A dimensão de propensão ao risco mostrou-se positivamente correlacionada com a satisfação do cliente em relação ao produto final entregue, estando presente em 75% dos casos. Provavelmente a capacidade do gerente de projetos de agir com informações incompletas e enfrentar desafios geraram produtos que atenderam ou mesmo superaram as expectativas dos clientes, já que estes, dependendo da área de negócio, muitas vezes não conseguem transmitir de forma precisa as características do produto final que desejam. Normalmente, cabe ao gerente de projetos captar e entender essas necessidades.
Como destaque negativo, vale mencionar a dimensão de Impulso e Determinação. Apesar de ter sido a tendência empreendedora que os gerentes de projetos mais demonstraram possuir (92%), incluindo a característica de liderança, não foi possível correlacioná-la com nenhum critério de sucesso utilizado. Indagações, portanto, permanecem aqui para futuros estudos.
Finalmente, como um terceiro e último foco de análise, verifica-se agora a existência ou não da associação entre cada dimensão de tendência empreendedora do gerente com o NSprj, este último visto de forma global, conforme já se definiu. Como pode ser verificado na Tabela 3, apenas a dimensão de tendência criativa dos gerentes de projetos apresenta uma associação significativa (4,5%) com o NSprj, confirmando a correlação identificada no foco de análise anterior, ainda que de forma diferenciada segundo os diferentes critérios de sucesso. Isto parece indicar que o projeto tende a ser mais bem sucedido quando o gerente de projetos possui mais esta tendência, como parte de suas características pessoais. Os testes Gamma e Somers também confirmam a significância da relação. Segundo o primeiro teste, evidencia-se aqui uma tendência de se identificar se o projeto será mais bem sucedido, com probabilidade de 22,5% de acerto, se se souber antecipadamente o valor da tendência criativa do gerente de projetos, e vice-versa.
Por fim, ainda com base nos dados da Tabela 3, verifica-se que o teste Somers indica que há uma associação positiva, apesar de seu grau ser muito fraco, entre a tendência criativa do gerente de projetos com o NSprj.
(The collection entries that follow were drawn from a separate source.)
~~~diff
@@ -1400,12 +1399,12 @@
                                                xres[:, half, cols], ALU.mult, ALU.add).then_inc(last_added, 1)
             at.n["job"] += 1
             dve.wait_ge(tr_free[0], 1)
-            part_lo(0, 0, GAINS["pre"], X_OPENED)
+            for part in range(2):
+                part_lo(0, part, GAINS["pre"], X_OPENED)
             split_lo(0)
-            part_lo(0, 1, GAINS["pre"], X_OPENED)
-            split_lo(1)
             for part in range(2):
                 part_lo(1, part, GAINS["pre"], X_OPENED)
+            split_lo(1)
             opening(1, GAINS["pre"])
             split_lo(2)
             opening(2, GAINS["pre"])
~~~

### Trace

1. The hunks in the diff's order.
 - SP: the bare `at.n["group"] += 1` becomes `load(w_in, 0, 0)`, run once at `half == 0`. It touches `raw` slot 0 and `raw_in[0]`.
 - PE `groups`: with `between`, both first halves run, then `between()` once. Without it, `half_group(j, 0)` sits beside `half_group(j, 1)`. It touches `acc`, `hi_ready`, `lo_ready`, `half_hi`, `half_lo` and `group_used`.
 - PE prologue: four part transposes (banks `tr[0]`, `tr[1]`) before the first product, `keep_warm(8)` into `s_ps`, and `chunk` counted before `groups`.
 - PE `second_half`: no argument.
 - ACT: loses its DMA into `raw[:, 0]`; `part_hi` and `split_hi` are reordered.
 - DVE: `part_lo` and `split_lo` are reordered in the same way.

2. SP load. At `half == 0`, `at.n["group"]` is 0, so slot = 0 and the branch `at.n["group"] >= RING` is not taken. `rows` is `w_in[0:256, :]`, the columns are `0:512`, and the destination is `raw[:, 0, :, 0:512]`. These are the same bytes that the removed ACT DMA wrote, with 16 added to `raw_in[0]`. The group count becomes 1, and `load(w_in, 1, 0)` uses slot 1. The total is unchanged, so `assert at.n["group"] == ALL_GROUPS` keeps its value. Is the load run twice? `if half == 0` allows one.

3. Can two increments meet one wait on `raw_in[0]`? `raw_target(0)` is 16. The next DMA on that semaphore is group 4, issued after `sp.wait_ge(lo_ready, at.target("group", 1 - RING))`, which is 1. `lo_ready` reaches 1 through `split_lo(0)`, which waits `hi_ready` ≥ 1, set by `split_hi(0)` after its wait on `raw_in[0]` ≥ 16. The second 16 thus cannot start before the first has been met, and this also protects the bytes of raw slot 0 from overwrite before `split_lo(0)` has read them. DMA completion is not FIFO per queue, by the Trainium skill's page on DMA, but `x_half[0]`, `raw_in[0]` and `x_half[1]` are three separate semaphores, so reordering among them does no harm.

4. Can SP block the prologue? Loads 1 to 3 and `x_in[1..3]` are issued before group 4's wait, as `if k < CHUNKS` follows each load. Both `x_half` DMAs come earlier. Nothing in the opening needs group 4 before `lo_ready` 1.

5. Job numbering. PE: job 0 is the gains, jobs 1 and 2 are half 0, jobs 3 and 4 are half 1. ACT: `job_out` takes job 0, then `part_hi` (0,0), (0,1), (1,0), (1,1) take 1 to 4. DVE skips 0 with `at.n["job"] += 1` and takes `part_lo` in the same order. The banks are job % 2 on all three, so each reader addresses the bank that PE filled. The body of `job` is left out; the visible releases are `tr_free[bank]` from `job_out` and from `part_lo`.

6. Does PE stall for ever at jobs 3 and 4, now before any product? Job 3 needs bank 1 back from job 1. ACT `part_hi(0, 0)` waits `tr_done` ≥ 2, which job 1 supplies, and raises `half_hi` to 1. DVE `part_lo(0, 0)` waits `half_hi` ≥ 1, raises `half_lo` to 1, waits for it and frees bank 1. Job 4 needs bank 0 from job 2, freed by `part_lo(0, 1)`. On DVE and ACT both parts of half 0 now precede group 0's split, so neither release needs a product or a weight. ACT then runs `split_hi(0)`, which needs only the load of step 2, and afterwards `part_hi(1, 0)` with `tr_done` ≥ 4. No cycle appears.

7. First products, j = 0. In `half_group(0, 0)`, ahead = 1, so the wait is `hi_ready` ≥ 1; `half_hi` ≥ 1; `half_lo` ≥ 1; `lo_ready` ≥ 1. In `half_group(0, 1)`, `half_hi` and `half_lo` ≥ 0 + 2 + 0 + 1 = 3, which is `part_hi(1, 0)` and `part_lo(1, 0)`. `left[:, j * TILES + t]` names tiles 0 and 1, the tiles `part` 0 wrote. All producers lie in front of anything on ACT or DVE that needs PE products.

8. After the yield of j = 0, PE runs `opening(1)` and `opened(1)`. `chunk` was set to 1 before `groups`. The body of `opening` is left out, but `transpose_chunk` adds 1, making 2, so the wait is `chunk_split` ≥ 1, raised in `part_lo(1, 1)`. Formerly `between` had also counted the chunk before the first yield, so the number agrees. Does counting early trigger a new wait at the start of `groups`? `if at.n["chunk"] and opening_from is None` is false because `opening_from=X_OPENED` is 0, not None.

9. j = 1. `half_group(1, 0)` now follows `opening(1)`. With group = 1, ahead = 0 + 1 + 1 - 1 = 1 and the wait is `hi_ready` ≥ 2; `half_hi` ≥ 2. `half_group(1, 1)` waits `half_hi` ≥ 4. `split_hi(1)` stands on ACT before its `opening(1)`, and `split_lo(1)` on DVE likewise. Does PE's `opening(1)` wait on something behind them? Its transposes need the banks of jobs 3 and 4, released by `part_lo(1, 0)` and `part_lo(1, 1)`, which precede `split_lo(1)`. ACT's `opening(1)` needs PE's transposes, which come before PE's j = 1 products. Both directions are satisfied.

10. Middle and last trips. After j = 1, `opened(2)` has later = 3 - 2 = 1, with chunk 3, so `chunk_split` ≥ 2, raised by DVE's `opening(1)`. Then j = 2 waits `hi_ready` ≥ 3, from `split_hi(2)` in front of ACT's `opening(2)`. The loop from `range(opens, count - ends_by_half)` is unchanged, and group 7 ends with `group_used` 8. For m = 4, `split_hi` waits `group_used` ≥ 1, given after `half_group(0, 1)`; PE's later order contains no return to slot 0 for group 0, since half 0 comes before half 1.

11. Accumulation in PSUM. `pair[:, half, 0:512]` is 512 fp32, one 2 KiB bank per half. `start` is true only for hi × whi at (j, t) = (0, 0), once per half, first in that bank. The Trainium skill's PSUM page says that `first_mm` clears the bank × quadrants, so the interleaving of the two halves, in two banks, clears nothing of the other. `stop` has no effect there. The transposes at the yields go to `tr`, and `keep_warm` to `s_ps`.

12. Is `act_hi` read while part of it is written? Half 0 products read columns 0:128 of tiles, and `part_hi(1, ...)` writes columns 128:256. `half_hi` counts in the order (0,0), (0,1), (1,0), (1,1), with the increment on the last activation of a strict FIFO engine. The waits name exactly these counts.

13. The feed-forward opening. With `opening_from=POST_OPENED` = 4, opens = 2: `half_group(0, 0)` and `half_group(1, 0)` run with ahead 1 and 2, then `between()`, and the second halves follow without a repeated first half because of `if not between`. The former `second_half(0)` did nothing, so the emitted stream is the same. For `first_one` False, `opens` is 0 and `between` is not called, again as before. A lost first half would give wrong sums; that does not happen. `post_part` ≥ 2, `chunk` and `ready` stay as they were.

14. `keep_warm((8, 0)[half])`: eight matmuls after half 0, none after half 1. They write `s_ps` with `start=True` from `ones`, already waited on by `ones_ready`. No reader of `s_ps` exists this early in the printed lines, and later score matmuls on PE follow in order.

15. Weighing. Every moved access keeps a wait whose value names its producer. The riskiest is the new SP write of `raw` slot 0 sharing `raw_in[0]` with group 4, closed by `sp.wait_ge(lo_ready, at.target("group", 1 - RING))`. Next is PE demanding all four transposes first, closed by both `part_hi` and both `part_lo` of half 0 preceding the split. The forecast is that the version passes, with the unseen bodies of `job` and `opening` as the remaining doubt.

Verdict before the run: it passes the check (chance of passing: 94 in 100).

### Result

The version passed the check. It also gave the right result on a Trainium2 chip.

Isto significa que se pode conhecer, com 9,4% de probabilidade de acerto, o nível de sucesso do projeto, conhecendo-se antecipadamente o nível da tendência criativa do gerente de projetos. Novamente, as limitações dessas conclusões devem ser reafirmadas, tratando-se particularmente de estudos nas áreas sociais.
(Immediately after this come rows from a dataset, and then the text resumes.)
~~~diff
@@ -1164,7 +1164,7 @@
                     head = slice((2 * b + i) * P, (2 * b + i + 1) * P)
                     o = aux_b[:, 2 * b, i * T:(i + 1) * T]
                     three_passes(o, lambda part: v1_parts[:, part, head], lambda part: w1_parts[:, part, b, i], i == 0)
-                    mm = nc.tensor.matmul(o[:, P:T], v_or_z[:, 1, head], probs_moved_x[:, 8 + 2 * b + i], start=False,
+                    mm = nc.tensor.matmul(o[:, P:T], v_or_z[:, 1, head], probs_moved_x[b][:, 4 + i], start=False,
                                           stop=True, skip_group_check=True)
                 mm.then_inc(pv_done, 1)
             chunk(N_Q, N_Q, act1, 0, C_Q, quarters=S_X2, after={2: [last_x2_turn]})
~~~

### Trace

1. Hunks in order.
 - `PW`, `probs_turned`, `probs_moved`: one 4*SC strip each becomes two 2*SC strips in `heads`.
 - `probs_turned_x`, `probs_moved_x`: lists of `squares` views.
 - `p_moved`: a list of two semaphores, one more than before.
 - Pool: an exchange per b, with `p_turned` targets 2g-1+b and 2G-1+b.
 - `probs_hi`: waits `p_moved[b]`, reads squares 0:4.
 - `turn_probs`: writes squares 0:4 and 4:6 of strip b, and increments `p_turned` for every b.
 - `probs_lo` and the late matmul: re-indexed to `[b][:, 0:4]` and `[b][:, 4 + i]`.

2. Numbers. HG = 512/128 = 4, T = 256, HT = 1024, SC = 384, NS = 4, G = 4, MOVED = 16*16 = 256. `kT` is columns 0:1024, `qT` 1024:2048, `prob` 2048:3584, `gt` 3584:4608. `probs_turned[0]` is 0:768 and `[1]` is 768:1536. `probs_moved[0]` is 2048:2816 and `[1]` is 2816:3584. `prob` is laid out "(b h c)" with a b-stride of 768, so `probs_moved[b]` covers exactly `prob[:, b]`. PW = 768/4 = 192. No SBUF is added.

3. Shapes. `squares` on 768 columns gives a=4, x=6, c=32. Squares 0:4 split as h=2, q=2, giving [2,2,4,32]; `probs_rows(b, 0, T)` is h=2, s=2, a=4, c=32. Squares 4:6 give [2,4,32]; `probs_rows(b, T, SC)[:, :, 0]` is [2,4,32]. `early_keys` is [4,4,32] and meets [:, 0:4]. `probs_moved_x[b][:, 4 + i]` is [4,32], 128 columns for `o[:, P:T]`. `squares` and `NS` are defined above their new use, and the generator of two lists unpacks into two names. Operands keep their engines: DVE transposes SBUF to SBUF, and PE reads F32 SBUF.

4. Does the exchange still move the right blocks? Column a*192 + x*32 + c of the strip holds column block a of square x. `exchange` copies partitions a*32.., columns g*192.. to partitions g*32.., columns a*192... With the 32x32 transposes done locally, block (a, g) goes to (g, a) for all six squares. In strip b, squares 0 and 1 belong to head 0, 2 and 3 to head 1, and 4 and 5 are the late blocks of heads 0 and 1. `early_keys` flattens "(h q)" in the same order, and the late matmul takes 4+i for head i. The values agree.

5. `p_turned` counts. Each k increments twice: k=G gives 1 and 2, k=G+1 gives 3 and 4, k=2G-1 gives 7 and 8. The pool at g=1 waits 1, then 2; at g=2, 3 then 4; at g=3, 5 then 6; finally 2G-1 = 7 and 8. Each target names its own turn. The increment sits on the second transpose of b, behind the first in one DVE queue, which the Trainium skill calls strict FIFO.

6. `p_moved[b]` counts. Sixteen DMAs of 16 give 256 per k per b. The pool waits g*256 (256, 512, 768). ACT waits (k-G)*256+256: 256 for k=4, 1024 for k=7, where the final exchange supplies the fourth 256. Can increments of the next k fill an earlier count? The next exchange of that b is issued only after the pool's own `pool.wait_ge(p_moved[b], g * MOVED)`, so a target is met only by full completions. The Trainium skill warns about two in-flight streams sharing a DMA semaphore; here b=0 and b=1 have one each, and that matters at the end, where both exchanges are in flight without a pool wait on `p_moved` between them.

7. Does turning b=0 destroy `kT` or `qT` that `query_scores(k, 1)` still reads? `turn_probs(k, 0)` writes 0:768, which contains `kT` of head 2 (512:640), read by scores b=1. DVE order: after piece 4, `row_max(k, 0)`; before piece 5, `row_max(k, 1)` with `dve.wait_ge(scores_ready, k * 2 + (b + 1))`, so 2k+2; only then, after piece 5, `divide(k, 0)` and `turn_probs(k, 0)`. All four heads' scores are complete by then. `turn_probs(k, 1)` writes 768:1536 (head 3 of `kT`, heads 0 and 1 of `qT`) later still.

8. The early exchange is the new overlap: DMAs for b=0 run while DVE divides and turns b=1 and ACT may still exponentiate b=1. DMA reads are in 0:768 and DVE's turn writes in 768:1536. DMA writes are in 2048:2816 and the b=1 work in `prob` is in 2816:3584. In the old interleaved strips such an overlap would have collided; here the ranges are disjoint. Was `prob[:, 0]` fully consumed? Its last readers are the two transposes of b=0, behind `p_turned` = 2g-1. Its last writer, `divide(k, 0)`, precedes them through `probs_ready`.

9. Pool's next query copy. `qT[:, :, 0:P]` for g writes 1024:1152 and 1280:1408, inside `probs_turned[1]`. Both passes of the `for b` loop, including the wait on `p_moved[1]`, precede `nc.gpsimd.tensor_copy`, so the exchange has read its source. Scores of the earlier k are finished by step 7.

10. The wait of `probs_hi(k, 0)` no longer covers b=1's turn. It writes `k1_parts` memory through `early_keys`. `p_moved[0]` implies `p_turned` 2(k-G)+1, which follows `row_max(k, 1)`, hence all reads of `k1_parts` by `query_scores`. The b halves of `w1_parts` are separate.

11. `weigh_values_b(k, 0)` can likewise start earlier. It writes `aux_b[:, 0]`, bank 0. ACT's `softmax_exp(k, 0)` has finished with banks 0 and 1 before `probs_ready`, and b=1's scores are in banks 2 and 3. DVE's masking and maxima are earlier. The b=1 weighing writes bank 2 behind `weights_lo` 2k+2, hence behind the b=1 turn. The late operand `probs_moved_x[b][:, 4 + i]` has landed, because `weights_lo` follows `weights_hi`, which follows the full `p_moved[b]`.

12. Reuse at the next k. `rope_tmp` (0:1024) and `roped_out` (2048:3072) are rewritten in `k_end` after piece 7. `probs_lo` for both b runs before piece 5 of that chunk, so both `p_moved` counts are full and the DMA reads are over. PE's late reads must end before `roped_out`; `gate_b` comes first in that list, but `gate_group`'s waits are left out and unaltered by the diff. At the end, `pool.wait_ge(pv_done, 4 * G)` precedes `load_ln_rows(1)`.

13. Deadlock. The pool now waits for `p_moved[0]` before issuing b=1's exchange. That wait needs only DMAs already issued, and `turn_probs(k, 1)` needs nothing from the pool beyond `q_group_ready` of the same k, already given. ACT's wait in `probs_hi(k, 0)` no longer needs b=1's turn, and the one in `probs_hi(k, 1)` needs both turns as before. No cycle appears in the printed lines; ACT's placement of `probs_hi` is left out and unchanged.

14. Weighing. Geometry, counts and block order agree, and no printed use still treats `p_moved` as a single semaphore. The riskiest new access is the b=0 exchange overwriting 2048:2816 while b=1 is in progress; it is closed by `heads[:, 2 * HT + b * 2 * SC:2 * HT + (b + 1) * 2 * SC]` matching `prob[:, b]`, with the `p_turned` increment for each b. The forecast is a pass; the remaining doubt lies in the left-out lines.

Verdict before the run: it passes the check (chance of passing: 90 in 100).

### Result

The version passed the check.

5 Conclusões e considerações finais
Reconhecendo-se que o grau de empreendedorismo do gerente é apenas um dos fatores de sucesso de projetos, este trabalho procurou evidenciar, a partir de um estudo de campo envolvendo 164 projetos, se as características empreendedoras de seus respectivos gerentes se refletiam em projetos mais bem sucedidos do ponto de vista organizacional.
Pode-se dizer, dentro da amostra pesquisada, que há indicações de que quanto maior a tendência empreendedora do gerente de projetos, maior será a possibilidade de que os projetos por ele comandados sejam mais bem sucedidos. Esta relação possui um grau de associação baixo, porém somente a constatação de sua existência, em algum grau, já revela a importância desta característica. Pode-se assim concluir uma vez que:
a) as características de um gerente de projetos competente abrangem muitas outras, além da tendência empreendedora, que foi o foco deste estudo, tais como: conhecimento da área de aplicação do produto do projeto, habilidades interpessoais, entendimento do contexto do gerenciamento do projeto, conhecimento de técnicas e práticas de administração geral e de projetos, etc;
b) existem inúmeros fatores críticos de sucesso com baixo grau de dependência da atuação específica do gerente de projetos, como: maturidade da organização em relação ao gerenciamento de projetos, definição clara da missão do projeto, demasiada dependência de tecnologia, expectativas do contratante e do contratado, comprometimento do patrocinador, fornecimento dos recursos necessários ao bom andamento do projeto, etc.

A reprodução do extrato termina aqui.